Pure Exploration with Feedback Graphs
Alessio Russo, Yichen Song, Aldo Pacchiano
TL;DR
The paper analyzes pure exploration with stochastic feedback graphs under a fixed-confidence target $\delta$. It derives instance-specific lower bounds via change-of-measure, proves unidentifiability for Bernoulli rewards in the uninformed setting, and characterizes how sample complexity scales with graph structure through quantities like $\alpha(G)$, $\delta(G)$, and $\sigma(G)$. It then presents TaSFG (Track and Stop for Feedback Graphs), an asymptotically optimal algorithm that combines estimation, a certainty-equivalence based sampling rule, and a GLRT-style stopping rule to identify the best arm efficiently, with proven $\delta$-PC guarantees. The approach is validated numerically across diverse graph topologies, showing strong performance relative to regret-minimization baselines and highlighting the impact of feedback topology on exploration efficiency. Overall, the work advances both theory and practice for best-arm identification under partial, graph-structured feedback, linking graph properties to achievable sample complexity and delivering a practical, scalable algorithm.
Abstract
We study the sample complexity of pure exploration in an online learning problem with a feedback graph. This graph dictates the feedback available to the learner, covering scenarios between full-information, pure bandit feedback, and settings with no feedback on the chosen action. While variants of this problem have been investigated for regret minimization, no prior work has addressed the pure exploration setting, which is the focus of our study.
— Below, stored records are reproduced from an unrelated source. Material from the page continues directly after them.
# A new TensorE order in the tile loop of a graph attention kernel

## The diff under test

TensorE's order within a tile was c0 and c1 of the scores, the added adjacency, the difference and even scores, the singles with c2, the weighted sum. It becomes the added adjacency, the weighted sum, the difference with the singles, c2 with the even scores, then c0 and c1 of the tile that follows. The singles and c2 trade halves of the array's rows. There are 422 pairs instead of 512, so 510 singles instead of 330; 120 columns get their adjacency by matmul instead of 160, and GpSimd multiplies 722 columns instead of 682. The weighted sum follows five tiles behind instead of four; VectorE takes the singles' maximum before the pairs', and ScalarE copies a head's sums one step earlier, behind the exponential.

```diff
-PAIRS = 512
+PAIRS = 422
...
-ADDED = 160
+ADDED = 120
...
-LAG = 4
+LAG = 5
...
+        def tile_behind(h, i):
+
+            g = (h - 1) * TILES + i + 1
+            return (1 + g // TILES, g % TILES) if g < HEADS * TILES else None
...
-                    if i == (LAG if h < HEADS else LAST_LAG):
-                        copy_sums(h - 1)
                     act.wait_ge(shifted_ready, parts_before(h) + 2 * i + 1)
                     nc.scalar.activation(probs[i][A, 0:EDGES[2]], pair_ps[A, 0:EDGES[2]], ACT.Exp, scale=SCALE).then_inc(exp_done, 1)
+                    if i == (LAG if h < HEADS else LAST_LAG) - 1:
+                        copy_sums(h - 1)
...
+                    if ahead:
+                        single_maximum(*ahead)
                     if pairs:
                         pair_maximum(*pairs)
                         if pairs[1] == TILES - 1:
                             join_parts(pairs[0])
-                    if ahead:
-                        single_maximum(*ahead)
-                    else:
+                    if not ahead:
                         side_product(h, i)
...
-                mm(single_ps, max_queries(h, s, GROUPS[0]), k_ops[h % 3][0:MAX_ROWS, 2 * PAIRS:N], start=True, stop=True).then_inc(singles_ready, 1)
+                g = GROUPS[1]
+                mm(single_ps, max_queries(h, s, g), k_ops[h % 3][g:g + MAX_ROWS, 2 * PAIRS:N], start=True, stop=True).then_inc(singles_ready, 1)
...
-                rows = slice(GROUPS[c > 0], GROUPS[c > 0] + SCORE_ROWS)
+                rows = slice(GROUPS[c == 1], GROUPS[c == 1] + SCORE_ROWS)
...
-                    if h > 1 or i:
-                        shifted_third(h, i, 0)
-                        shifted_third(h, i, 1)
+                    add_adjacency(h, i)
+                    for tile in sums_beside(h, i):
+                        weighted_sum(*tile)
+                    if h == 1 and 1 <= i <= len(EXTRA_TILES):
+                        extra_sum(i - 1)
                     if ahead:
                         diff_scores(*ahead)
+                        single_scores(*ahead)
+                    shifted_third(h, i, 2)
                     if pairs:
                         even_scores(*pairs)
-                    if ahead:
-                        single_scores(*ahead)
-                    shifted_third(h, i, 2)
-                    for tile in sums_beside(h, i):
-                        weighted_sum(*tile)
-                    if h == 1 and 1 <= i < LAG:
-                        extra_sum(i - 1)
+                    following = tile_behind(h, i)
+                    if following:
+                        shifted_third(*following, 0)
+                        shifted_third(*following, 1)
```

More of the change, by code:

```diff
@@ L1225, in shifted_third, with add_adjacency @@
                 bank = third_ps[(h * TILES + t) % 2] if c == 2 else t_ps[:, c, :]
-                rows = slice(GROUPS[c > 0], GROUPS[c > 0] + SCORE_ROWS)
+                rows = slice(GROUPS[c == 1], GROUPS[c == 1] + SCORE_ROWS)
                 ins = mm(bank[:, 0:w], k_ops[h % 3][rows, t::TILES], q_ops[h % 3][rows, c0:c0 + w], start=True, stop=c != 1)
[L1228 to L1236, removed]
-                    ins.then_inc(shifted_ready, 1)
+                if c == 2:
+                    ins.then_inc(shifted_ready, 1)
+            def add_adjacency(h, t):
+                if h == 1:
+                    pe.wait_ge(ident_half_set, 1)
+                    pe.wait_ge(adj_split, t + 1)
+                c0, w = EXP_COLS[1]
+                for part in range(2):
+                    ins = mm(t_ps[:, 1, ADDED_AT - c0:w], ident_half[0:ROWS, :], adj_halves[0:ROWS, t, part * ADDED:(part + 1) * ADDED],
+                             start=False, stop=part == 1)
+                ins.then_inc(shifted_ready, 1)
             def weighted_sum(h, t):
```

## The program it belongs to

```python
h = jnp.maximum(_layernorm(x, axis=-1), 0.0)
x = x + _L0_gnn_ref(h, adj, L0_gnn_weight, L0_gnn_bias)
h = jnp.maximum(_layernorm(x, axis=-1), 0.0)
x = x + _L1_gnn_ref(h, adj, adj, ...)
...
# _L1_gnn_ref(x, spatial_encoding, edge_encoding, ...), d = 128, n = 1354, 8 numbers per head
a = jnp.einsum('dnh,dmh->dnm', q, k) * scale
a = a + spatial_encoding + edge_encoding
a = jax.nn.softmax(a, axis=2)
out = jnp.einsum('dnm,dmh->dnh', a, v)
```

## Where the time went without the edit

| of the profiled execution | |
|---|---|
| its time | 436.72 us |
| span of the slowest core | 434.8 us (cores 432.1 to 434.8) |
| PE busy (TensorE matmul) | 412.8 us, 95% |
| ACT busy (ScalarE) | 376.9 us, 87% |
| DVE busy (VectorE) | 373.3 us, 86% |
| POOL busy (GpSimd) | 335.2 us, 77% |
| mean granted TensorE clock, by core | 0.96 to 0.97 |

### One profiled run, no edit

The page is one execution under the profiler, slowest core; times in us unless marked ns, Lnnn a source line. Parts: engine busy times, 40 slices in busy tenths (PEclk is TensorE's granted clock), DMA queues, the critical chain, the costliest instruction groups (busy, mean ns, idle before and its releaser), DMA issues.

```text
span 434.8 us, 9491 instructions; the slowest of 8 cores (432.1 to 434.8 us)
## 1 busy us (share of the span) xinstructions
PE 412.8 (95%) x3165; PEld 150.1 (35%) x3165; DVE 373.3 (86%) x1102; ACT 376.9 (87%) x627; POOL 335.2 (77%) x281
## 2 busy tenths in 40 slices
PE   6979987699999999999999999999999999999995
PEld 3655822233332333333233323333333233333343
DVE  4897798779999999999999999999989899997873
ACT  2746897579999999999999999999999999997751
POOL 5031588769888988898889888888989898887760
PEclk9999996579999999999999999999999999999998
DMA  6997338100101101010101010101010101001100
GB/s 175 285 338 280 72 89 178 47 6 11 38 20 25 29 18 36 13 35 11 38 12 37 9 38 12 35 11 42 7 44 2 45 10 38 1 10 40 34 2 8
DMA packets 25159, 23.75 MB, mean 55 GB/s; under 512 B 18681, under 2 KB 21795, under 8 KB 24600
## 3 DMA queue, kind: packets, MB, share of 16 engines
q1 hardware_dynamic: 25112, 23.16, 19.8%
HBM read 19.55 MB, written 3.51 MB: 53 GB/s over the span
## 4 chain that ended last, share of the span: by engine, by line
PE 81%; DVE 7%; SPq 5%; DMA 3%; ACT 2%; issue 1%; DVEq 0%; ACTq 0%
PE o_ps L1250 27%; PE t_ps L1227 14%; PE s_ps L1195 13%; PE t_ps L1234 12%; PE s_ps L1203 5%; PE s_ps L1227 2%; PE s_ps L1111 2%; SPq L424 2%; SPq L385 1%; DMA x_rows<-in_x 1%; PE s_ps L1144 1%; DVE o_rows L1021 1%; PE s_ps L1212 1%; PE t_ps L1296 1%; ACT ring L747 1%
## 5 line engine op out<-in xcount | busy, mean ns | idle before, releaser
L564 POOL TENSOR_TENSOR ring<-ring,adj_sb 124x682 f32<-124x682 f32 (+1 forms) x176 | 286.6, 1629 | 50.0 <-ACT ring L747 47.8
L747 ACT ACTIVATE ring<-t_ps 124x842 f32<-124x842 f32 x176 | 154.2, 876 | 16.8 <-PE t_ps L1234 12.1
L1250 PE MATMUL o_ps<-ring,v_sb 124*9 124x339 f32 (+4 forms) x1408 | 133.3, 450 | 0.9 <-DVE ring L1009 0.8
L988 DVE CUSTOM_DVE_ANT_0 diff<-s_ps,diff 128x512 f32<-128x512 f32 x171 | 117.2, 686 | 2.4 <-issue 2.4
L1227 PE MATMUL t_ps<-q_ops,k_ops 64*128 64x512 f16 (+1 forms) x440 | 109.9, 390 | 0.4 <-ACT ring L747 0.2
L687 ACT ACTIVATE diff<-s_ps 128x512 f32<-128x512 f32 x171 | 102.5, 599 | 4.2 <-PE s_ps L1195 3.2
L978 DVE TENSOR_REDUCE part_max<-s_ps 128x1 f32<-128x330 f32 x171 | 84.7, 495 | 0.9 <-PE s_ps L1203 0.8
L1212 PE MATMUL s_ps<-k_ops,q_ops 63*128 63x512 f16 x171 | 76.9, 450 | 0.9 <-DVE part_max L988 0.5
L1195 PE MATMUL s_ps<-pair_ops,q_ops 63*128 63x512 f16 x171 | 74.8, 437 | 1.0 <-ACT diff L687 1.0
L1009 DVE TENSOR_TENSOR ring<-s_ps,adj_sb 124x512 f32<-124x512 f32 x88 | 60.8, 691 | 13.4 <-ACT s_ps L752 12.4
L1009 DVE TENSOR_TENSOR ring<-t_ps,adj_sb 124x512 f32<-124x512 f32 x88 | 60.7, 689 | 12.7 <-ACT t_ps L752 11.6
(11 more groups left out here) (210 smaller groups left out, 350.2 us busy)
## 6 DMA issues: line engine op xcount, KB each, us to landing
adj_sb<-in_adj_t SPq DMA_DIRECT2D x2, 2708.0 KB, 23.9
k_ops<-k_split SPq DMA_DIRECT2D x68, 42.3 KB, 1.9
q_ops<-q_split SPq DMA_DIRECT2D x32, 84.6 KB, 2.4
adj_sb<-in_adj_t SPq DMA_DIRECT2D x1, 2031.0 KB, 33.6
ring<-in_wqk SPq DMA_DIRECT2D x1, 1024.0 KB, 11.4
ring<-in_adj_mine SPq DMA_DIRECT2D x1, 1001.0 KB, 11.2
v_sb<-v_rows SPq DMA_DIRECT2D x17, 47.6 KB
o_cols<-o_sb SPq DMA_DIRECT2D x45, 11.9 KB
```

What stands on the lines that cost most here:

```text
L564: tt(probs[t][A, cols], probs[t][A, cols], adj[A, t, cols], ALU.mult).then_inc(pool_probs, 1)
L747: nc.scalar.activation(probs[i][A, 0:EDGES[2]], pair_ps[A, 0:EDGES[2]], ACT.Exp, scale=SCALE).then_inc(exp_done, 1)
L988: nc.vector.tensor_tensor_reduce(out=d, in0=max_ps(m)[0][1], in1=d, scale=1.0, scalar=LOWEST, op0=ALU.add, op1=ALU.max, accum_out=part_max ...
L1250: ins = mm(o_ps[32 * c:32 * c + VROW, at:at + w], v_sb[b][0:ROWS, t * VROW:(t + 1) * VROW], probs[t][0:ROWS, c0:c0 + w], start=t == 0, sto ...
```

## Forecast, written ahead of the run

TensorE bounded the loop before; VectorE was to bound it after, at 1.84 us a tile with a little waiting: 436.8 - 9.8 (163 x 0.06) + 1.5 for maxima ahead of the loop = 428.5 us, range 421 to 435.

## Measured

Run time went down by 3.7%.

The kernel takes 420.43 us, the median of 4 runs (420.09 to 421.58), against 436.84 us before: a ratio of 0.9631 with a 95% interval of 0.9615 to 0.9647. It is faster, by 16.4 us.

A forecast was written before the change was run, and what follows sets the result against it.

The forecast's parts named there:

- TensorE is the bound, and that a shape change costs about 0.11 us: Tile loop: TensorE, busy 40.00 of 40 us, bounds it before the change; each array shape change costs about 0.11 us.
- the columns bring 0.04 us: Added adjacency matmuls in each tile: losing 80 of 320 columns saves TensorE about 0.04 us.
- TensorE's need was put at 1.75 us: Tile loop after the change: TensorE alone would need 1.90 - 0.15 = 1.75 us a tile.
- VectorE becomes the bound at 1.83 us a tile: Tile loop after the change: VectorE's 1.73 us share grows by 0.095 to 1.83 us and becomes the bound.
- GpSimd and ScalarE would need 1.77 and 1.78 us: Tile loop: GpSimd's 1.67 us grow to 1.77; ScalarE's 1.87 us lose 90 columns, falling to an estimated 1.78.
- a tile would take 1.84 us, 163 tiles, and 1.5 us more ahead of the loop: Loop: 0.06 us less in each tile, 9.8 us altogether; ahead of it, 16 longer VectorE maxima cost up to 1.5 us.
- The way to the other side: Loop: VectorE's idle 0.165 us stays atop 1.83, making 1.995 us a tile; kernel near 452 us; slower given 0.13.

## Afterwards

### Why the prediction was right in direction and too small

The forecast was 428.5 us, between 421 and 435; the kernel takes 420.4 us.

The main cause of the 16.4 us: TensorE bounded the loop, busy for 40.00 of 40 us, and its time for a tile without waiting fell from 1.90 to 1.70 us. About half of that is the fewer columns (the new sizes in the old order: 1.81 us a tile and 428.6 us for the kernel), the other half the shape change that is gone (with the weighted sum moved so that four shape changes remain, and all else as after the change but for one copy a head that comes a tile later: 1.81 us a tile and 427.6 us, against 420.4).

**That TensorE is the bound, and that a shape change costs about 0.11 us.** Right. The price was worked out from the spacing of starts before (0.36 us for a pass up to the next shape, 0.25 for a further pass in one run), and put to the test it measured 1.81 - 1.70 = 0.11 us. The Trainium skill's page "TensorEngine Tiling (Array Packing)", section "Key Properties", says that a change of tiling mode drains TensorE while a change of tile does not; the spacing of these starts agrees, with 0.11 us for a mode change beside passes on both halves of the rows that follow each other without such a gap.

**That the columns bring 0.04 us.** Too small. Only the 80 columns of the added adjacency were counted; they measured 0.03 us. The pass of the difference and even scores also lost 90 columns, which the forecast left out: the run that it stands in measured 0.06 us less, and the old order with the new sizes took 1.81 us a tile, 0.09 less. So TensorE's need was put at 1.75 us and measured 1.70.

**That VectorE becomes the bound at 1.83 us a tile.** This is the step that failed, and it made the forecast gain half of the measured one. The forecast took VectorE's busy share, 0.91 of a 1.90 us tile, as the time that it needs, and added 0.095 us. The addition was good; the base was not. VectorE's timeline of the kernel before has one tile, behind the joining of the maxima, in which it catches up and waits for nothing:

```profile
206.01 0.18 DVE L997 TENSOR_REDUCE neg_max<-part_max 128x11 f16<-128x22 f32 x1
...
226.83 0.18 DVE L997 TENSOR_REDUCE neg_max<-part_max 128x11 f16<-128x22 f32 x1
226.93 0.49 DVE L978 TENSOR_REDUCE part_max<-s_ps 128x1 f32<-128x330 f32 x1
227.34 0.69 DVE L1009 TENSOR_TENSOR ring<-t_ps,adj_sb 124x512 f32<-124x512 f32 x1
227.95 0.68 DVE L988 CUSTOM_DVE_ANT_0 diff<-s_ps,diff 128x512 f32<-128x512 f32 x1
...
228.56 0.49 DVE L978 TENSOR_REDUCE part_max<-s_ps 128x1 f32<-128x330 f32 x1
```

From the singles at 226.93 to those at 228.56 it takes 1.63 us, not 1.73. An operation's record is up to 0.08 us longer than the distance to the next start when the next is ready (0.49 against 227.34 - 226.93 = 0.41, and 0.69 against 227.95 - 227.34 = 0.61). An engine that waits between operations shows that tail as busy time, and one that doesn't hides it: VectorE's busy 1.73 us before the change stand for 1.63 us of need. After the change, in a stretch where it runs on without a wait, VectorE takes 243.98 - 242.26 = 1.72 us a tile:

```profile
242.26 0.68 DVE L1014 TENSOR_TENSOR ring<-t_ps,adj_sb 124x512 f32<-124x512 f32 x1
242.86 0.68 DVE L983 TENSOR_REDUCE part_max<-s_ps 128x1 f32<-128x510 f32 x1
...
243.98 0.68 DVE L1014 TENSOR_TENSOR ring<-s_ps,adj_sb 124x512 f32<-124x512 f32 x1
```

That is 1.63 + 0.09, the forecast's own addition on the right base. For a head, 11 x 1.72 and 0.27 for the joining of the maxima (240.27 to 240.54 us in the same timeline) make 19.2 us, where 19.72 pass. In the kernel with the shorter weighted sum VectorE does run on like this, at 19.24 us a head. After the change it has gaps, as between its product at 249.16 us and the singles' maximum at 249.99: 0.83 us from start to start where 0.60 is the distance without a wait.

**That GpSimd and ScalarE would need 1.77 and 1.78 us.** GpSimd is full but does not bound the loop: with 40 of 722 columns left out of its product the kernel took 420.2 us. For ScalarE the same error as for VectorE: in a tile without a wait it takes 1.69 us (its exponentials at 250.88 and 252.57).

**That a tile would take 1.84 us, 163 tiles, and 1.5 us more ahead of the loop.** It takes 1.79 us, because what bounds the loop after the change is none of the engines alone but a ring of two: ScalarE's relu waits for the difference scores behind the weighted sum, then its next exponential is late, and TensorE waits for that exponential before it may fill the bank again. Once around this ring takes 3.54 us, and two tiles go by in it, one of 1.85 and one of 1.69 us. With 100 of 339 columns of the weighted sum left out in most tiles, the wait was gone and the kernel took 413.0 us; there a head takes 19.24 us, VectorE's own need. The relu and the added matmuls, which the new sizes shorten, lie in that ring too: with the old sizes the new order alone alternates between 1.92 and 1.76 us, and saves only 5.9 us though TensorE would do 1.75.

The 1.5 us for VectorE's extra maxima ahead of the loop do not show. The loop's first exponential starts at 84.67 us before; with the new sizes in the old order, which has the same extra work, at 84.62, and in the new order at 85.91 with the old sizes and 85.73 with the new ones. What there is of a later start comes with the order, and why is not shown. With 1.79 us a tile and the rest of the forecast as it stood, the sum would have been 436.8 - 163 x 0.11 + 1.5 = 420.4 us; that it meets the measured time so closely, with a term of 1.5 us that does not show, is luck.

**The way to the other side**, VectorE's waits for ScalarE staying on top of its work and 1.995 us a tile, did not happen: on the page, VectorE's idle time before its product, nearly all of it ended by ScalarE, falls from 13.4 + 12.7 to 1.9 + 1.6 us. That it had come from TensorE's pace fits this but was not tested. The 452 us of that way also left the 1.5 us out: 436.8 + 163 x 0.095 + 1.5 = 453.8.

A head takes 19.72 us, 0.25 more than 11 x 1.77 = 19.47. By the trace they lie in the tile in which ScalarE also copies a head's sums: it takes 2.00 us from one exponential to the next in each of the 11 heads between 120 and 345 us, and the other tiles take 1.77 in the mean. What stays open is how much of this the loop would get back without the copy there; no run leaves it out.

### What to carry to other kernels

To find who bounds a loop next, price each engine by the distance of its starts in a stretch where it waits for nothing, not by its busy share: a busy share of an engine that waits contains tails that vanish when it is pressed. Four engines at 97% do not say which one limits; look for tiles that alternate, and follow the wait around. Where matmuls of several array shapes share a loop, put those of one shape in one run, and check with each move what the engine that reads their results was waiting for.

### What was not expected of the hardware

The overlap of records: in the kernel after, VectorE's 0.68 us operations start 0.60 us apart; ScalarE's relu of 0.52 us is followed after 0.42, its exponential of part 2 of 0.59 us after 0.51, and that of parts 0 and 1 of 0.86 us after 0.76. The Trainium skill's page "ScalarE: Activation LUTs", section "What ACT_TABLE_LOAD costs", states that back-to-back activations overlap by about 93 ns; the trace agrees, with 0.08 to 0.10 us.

We derive an instance-specific lower bound on the sample complexity of learning the best action with fixed confidence, even when the feedback graph is unknown and stochastic, and present unidentifiability results for Bernoulli rewards. Additionally, our findings reveal how the sample complexity scales with key graph-dependent quantities. Lastly, we introduce TaS-FG (Track and Stop for Feedback Graphs), an asymptotically optimal algorithm, and demonstrate its efficiency across different graph configurations.